With a throbbing knee and a pounding heart, Tiger Woods made one last improbable escape Monday and won the U.S. Open in a 19-hole playoff over Rocco Mediate, his 14th career major and maybe the most amazing of them all.
One shot behind after a collapse no one saw coming, Woods birdied the 18th hole to force sudden death at Torrey Pines against a 45-year-old with a creaky back who simply wouldn't go away.
But that one extra hole was enough to doom Mediate, trying to become the oldest U.S. Open champion at 45 years, 6 months.
He put his tee shot in the bunker at No. 7, knocked his approach off a cart path and against the bleachers, chipped some 18 feet past the hole and missed the par putt.
On the verge of one of golf's greatest upsets, Mediate instead became another victim.
Woods, who delivered so many spectacular moments over four days along the Pacific bluffs, only needed a two-putt par at the end to win the U.S. Open for the third time, and the first since it last was held on a public course at Bethpage Black in 2002.

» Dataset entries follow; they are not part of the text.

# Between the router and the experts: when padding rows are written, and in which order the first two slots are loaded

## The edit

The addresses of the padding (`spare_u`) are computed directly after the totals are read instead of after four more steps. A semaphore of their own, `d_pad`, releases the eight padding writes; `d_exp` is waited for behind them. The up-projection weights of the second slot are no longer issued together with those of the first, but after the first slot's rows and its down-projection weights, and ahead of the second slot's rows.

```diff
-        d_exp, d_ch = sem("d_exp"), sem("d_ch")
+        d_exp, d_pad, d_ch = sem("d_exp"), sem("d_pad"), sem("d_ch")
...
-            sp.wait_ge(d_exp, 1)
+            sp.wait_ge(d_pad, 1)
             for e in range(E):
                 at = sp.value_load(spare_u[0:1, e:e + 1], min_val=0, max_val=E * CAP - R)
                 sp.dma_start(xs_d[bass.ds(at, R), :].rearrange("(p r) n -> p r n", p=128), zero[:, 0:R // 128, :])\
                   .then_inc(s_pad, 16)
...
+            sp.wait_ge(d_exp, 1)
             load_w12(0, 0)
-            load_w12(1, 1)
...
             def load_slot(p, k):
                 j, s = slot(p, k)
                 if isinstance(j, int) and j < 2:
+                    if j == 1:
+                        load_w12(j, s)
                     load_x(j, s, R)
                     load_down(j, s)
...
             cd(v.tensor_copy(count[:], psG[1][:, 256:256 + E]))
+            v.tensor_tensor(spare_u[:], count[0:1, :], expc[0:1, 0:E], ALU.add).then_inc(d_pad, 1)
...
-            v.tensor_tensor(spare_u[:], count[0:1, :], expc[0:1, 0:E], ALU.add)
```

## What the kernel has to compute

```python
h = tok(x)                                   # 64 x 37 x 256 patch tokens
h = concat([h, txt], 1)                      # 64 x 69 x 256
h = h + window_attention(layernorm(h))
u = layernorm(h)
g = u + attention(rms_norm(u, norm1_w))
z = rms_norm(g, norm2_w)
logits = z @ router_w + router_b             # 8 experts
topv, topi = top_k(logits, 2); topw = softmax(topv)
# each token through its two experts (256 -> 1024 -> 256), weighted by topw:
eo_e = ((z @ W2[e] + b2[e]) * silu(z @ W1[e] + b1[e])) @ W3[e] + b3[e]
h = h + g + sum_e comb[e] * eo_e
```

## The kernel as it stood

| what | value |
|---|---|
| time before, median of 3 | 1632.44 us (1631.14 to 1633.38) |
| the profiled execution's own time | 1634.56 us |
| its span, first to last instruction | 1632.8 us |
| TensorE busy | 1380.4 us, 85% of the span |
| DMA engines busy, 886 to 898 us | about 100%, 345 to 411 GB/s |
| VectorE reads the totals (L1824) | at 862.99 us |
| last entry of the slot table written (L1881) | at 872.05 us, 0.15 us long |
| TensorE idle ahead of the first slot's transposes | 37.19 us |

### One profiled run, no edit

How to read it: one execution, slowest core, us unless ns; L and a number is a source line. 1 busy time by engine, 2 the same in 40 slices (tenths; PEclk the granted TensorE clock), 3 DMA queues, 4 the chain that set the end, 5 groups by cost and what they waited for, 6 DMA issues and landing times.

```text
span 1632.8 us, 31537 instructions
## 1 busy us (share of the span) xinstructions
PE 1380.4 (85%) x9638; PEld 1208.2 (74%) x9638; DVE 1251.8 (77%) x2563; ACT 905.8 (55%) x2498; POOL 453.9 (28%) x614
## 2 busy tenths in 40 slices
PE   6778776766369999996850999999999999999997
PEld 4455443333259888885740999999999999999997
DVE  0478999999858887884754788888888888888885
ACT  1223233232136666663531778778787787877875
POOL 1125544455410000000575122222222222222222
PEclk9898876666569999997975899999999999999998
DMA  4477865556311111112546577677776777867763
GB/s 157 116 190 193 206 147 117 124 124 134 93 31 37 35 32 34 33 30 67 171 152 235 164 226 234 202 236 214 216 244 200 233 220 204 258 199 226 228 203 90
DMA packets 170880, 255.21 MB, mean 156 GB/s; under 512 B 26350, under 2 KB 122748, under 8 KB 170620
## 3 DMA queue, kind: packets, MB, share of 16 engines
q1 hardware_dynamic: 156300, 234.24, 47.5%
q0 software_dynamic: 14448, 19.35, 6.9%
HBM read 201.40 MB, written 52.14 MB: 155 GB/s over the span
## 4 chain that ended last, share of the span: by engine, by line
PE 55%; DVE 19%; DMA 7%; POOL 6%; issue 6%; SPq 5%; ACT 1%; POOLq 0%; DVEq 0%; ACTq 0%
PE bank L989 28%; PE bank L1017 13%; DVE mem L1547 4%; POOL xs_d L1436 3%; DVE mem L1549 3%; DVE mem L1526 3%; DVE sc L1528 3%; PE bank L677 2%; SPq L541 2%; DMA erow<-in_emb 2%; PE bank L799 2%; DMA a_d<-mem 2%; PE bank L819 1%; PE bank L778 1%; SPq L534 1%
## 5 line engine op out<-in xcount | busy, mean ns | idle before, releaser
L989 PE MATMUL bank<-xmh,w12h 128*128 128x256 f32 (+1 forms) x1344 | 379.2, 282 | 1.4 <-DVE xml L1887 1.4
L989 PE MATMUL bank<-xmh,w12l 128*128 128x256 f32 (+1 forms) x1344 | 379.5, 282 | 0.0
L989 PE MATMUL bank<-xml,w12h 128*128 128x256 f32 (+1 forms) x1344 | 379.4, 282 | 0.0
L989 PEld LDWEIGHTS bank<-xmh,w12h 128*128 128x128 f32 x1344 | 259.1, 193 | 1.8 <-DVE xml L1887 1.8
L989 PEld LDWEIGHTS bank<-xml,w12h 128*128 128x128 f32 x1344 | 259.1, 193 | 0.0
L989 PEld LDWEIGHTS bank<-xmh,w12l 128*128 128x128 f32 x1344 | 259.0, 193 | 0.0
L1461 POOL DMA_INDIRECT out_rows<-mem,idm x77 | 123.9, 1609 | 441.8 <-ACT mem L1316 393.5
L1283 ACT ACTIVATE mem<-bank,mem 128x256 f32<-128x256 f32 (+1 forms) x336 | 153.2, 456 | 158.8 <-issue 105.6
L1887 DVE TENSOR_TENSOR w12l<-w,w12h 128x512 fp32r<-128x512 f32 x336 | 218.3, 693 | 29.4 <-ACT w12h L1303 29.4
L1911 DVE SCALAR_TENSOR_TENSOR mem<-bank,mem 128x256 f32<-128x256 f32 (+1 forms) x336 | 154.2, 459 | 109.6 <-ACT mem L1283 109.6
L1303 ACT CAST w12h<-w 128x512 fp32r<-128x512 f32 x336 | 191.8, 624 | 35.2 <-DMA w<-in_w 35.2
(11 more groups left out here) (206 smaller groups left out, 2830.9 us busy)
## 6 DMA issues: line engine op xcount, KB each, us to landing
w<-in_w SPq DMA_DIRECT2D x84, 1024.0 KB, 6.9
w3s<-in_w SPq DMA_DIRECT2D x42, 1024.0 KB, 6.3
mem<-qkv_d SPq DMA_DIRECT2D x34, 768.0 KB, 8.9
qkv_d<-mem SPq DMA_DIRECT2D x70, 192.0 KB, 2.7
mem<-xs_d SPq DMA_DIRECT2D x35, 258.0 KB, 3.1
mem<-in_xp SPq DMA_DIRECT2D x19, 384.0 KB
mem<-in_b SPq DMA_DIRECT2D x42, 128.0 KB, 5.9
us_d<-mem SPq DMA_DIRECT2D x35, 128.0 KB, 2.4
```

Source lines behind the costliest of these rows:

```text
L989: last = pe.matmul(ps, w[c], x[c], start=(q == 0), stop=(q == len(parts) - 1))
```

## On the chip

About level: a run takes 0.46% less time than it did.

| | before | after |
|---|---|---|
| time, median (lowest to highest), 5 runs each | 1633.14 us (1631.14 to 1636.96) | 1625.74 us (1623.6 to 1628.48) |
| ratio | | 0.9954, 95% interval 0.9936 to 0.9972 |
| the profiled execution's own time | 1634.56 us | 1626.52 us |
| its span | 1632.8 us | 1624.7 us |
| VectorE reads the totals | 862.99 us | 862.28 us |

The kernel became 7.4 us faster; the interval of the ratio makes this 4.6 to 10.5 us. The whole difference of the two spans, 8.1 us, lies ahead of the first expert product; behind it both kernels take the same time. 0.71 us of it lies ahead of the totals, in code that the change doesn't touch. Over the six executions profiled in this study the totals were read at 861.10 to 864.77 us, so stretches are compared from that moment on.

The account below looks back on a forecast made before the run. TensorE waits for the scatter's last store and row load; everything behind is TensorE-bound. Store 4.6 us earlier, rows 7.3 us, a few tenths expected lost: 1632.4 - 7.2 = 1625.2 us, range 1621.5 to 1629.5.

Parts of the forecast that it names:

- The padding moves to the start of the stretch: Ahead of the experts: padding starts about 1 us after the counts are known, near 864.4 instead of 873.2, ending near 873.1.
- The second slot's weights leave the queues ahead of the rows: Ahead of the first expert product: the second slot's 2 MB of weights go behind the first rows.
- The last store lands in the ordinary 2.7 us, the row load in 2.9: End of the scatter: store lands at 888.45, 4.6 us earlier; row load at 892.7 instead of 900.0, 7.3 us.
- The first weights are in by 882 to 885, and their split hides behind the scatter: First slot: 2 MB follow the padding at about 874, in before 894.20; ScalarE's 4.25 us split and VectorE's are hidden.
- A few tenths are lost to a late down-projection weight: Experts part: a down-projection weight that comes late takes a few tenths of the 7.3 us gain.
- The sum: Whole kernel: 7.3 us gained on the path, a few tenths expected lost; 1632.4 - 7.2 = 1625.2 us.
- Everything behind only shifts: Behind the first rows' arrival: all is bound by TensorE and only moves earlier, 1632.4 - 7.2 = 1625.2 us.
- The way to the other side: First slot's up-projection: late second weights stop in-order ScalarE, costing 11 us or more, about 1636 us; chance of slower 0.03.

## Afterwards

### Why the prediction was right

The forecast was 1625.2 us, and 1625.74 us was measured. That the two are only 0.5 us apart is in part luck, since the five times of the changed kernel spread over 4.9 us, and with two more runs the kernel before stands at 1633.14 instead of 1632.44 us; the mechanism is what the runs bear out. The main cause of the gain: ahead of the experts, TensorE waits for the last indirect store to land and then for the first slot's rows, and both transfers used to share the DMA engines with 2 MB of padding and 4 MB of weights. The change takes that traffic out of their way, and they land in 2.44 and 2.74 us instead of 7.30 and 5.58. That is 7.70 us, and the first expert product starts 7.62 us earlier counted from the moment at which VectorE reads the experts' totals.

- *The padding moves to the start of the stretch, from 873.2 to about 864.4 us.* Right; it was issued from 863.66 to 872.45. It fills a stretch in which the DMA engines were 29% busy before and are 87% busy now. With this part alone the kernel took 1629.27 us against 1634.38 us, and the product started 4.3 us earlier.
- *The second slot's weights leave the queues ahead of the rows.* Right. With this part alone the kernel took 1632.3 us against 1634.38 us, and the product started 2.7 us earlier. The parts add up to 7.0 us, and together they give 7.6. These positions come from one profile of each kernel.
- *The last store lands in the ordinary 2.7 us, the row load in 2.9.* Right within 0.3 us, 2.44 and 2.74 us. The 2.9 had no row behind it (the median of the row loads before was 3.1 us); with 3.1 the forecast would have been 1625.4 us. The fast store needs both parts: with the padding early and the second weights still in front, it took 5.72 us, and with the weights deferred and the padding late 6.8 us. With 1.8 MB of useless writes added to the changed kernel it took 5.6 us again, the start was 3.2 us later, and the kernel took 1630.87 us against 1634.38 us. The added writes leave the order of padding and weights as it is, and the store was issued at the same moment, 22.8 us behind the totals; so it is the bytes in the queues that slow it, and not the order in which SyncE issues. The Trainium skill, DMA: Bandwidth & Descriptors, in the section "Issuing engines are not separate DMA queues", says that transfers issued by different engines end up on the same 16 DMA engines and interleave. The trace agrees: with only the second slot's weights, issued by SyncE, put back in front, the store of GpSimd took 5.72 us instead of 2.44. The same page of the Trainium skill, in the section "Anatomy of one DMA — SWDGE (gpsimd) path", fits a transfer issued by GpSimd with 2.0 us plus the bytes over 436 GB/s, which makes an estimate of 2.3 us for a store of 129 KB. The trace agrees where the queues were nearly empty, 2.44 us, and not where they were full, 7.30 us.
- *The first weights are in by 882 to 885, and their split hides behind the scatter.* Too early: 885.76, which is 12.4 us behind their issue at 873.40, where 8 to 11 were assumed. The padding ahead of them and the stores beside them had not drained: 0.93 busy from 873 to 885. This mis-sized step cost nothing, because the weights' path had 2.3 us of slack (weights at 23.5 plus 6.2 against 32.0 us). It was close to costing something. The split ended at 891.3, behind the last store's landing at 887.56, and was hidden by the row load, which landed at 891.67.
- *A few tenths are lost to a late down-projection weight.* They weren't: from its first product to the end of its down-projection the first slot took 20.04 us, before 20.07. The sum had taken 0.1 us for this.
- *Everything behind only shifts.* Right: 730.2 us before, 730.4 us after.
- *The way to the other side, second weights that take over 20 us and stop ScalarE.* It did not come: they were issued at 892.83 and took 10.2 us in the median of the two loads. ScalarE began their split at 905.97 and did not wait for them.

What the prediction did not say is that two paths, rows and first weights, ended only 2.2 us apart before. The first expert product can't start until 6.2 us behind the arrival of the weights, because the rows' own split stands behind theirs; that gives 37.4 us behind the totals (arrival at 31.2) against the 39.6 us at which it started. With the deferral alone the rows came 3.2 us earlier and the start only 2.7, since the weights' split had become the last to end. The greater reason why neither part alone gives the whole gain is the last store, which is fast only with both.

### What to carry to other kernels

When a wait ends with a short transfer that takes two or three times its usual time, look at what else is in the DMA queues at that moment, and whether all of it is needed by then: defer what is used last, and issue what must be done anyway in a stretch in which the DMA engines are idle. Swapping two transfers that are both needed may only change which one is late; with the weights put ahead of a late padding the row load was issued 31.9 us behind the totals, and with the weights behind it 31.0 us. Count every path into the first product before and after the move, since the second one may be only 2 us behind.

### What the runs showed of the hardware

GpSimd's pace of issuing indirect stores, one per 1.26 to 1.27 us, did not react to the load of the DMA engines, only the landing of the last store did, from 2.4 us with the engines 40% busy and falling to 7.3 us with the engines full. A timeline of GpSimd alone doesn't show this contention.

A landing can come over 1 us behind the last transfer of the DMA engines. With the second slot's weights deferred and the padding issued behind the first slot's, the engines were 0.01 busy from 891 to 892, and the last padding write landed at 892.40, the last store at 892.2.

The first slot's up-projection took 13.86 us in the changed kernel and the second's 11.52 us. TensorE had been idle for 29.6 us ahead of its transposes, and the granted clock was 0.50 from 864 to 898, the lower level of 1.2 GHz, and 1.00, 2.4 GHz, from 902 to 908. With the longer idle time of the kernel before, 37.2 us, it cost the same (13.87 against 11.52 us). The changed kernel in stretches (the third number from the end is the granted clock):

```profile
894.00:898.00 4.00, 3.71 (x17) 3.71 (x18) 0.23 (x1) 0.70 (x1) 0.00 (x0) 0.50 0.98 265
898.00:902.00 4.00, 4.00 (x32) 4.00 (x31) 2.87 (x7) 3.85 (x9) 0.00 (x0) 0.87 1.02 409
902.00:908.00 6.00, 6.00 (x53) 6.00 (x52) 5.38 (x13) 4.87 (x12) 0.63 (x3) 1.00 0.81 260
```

It capped a remarkable week for the world's No. 1 player, who had not played since April 15 surgery on his left knee and looked as though every step was a burden. But the knee held up for 91 holes, and the payoff was worth the pain.
"I'm glad I'm done," Woods said. "I really don't feel like playing anymore. It's sore."
Woods joins Jack Nicklaus as the only players to capture the career Grand Slam three times over.
Mediate's odyssey began two weeks ago when he had to survive a sudden-death playoff simply to qualify for this U.S. Open. Even more unlikely was going toe-to-toe with Woods - whom Mediate referred to as a "monster" - and nearly slaying him.
He had a 20-foot birdie putt on the 18th hole to win, but it slid by on the left.
Mediate struggled to keep his emotions after taking bogey on the first extra hole, but he walked off Torrey Pines with 12,000 new friends who crammed both sides of every fairway for a playoff that was tighter than anyone imagined.
"Obviously, I would have loved to win," he said. "I don't know what else to say. They wanted a show, they got one."
Did they ever.
From the opening tee shot Thursday in a light fog known as "June Gloom," this U.S. Open simply shined.
"This is probably the greatest tournament I've ever had," Woods said.
It was filled with some of his greatest moments - a 30 on the back nine Friday to get into the mix, two eagles from a combined 100 feet and a chip-in birdie on Saturday to take the lead, and one of the biggest putts of his career when he holed a 12-foot birdie with the final stroke of regulation to force the playoff.
Then came a playoff in which he built a three-shot lead with eight holes to play, only to find himself trailing four holes later.
Next up for Woods? Even he isn't sure after hobbling around on a knee that clearly hasn't healed.
"I'm going to shut it down for a while," Woods said.